In the following test some records are inserted into the destination tables while other records that break an integrity constraint are inserted in an error table along with the error info.
test=# create table t1(c1 int primary key);
create table t2( f1 int ,f2 int, f3 numeric);
insert into t1 values(2),(11),(5),(12);
insert into t2 values(100,2,234),(57,11,25),(5,5,1231),(2,2,173),(2,12,240),(11,22,101),(3,12,99);
create table t3 as select * from t2 where 1+1=11;
alter table t3 add constraint t3_pk primary key(f1),add foreign key (f2) references t1(c1),add constraint f3_ck check(f3>100);
create table t3$err(f1 int,f2 int,f3 numeric, error_code varchar, error_message varchar, constraint_name varchar);
test=# do
$$
declare
rec Record;
v_err_code text;
v_err_message text;
v_constraint text;
begin
for rec in
select f1,
f2,
f3
from t2 --in my use case this is the foreign table reading a csv file
loop
begin
insert
into t3
values (rec.f1,
rec.f2,
rec.f3);
exception
when others then
get stacked diagnostics
v_err_code= returned_sqlstate,
v_err_message= MESSAGE_TEXT,
v_constraint= CONSTRAINT_NAME;
if left(v_err_code, 2) = '23' then --exception Class 23 — Integrity Constraint Violation
insert
into t3$err
values (rec.f1,
rec.f2,
rec.f3,
v_err_code,
v_err_message,
v_constraint);
raise notice 'record % inserted in error table',rec;
end if;
end;
end loop;
exception
when others then --outer exceptions different from constraint violations
get stacked diagnostics
v_err_code= returned_sqlstate;
raise notice 'sqlstate: %', v_err_code;
end;
$$;
NOTICE: record (57,11,25) inserted in error table
NOTICE: record (2,12,240) inserted in error table
NOTICE: record (11,22,101) inserted in error table
NOTICE: record (3,12,99) inserted in error table
test=# select * from t3;
f1 | f2 | f3
-----+----+------
100 | 2 | 234
5 | 5 | 1231
2 | 2 | 173
(3 rows)
test=# select * from t3$err;
f1 | f2 | f3 | error_code | error_message | constraint_name
----+----+-----+------------+-----------------------------------------------------------------------------+-----------------
57 | 11 | 25 | 23514 | new row for relation "t3" violates check constraint "f3_ck" | f3_ck
2 | 12 | 240 | 23505 | duplicate key value violates unique constraint "t3_pk" | t3_pk
11 | 22 | 101 | 23503 | insert or update on table "t3" violates foreign key constraint "t3_f2_fkey" | t3_f2_fkey
3 | 12 | 99 | 23514 | new row for relation "t3" violates check constraint "f3_ck" | f3_ck
(4 rows)
All the magics is done within the nested BEGIN..END, where each row passing the constraints is inserted in the target table or else inserted in the error table.
The above solution has many limitations, such as:
the oracle feature mentioned in the question is fully integrated with SQL (except for the plsql preliminaries in order to create the error table), while here a pgsql procedure is needed,
iterating over all the records is not exactly the most efficient way for data loading in comparison with a bulk loading executed through a pgsql procedure,
moreover, the loop is accompanied by a overhead due to the context switch between the procedural environment and the sql environment,
the error handling is not generic but must be addressing specific errors
when a record has more than one error, only the last one is inserted in the error table (there could be a solution for this point).

Related

How to deadlock an INSERT query in PostgreSQL

I have an application that I'm using to insert some data the db.

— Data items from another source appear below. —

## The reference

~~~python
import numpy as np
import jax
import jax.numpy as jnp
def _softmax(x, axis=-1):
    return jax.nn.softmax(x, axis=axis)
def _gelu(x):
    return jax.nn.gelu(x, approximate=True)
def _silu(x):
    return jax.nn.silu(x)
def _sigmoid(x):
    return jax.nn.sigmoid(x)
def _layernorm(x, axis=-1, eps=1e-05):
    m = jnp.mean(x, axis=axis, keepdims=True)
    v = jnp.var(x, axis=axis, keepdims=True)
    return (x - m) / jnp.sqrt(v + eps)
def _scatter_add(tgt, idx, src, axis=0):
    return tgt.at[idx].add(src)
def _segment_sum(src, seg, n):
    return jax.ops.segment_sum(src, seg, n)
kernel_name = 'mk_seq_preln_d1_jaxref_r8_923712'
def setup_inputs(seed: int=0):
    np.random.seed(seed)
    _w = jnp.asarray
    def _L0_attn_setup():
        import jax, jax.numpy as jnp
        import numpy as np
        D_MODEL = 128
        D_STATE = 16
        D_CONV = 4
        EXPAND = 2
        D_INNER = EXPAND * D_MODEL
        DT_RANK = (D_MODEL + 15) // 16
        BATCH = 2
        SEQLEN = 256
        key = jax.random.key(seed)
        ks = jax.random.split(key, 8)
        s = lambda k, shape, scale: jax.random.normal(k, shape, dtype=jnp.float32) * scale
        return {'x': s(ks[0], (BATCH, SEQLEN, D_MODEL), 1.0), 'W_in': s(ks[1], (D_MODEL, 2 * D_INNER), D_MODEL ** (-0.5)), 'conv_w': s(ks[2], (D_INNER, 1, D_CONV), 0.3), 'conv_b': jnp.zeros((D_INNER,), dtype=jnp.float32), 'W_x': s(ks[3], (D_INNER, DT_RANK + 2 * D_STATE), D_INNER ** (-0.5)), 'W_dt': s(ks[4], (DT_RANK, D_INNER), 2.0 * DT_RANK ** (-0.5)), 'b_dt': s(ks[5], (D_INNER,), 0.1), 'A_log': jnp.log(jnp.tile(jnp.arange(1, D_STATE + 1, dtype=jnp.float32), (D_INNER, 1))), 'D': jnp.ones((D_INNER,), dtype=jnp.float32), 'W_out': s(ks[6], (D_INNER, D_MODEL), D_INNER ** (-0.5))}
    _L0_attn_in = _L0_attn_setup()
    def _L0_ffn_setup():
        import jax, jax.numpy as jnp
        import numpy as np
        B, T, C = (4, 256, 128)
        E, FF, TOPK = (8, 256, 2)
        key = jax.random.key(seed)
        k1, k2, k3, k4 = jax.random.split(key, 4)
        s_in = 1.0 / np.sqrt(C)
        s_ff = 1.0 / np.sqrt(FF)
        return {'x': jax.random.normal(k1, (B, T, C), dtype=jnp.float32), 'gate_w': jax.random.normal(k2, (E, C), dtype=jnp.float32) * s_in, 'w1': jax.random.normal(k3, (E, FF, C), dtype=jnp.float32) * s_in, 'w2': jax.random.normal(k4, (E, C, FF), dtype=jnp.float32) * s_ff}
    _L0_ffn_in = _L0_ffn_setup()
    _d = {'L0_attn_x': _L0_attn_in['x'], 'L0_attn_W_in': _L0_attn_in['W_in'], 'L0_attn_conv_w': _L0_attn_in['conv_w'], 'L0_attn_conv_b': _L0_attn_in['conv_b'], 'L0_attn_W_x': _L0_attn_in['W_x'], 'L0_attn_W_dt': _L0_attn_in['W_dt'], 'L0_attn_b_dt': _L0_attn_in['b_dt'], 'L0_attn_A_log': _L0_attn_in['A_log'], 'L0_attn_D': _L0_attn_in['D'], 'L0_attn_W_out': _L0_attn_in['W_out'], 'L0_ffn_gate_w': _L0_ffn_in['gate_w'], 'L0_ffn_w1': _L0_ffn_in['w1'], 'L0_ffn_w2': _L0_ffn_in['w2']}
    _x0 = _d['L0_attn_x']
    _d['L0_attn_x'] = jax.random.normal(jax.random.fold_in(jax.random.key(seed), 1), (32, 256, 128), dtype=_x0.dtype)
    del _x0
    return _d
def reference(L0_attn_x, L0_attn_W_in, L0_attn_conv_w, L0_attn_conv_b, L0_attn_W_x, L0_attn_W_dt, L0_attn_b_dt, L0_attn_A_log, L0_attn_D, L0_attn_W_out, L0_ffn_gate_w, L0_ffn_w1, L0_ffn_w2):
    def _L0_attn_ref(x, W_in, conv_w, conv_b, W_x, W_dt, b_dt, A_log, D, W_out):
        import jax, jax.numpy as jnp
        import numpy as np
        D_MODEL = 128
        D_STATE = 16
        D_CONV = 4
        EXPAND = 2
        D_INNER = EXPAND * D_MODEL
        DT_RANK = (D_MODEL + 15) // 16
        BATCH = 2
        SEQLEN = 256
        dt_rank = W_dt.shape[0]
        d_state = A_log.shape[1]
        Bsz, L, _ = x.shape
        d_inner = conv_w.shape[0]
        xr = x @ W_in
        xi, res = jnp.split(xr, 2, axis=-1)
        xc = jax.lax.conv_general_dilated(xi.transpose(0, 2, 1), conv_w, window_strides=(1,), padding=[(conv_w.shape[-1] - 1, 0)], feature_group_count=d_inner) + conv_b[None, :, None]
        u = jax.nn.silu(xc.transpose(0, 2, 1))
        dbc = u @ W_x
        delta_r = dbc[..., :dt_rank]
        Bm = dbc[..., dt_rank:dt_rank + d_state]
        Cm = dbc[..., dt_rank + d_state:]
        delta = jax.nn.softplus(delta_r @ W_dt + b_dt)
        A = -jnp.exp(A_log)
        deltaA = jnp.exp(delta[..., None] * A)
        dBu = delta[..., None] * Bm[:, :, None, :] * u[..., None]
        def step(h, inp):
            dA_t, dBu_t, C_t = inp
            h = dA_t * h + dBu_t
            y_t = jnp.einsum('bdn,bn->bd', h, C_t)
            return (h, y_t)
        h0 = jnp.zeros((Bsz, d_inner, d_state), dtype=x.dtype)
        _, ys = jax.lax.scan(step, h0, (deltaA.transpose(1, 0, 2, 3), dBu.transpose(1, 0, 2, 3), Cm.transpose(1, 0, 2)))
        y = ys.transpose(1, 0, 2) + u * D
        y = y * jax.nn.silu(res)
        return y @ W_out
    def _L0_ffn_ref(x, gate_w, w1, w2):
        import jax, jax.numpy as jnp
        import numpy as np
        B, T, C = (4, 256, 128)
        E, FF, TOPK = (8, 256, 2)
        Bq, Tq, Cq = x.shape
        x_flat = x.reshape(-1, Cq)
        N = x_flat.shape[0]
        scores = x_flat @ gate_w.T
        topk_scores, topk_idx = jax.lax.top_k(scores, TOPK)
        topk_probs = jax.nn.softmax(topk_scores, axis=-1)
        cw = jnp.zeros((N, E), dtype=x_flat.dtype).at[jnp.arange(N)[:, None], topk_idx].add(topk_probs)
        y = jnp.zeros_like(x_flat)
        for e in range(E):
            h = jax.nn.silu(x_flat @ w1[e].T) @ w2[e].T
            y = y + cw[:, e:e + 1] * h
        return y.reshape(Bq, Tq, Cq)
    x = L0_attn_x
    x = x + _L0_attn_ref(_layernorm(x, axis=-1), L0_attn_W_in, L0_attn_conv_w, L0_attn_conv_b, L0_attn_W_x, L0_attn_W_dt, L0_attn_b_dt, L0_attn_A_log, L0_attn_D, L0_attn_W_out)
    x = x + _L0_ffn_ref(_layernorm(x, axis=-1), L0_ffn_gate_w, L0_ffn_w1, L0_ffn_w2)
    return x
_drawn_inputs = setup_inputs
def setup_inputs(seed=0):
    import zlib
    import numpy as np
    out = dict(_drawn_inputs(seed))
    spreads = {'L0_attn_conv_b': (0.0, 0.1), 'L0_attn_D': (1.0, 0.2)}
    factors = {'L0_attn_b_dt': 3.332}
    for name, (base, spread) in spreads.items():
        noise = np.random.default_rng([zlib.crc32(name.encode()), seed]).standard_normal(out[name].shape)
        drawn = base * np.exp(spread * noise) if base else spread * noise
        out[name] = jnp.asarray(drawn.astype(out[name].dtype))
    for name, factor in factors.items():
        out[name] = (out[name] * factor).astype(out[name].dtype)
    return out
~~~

This application has a field to put an SQL like:
INSERT INTO public.test_table ("message") VALUES (%s::text) # %s will be used as a parameter in each iteration
What I want to check, is how this application behave in case of a deadlock. So, my question is how to deadlock this INSERT query. What should I run to make this happen?
I'm using this table:
CREATE TABLE public."test_table" (
"number" integer NOT NULL GENERATED ALWAYS AS IDENTITY,
"date" time with time zone NOT NULL DEFAULT NOW(),
"message" text,
PRIMARY KEY ("number"));
While I was using MariaDB I managed to create a lock timeout using:
START TRANSACTION;
UPDATE test_table SET message = 'foo';
INSERT INTO test_table (message) VALUES ('test');
DO SLEEP(60);
COMMIT;
But in PostgreSQL this doesn't sent even create a lock timeout.
EDIT:
Let's say I add this one in the application, is it possible to get a deadlock using this:
BEGIN;
INSERT INTO public.test_table ("message") VALUES (%s::text);
I don't think you can force a deadlock with INSERTs given the table definition you have as the primary key value is generated automatically. But if you use a manually assigned PK value (or any other unique constraint) you can get deadlock when inserting the same unique values in different transactions
create table test_table
(
id integer primary key,
code varchar(10) not null unique
);
it is possible following the usual approach for deadlocks: interleaving locking of multiple resources in different order.
The following will result in a deadlock in step #4
Step | Transaction 1 | Transaction 2
----------|-----------------------------|----------------------------------
#1 | insert into test_table |
| (id, code) |
| values |
| (1, 'one'), |
| (2, 'two'); |
----------|-----------------------------|----------------------------------
#2 | | insert into test_table
| | (id, code)
| | values
| | (3, 'three');
----------|-----------------------------|----------------------------------
| -- this waits |
#3 | insert into test_table |
| (id, code) |
| values |
| (3, 'three'); |
----------|-----------------------------|----------------------------------
#4 | | -- this results in a deadlock
| | insert into test_table
| | (id, code)
| | values
| | (2, 'two');
There are an infinite number of ways you could change it to create a deadlock, but most of those ways would be to essentially throw it away and start over with something else entirely. If you want to make as few changes as possible, then I suppose it look something like putting a unique index on "message", then doing:
BEGIN;
INSERT INTO public.test_table ("message") VALUES ('a');
INSERT INTO public.test_table ("message") VALUES ('b');
but you would have to run these in two different sessions at the same time, with the order of 'a' and 'b' reversed in one of them.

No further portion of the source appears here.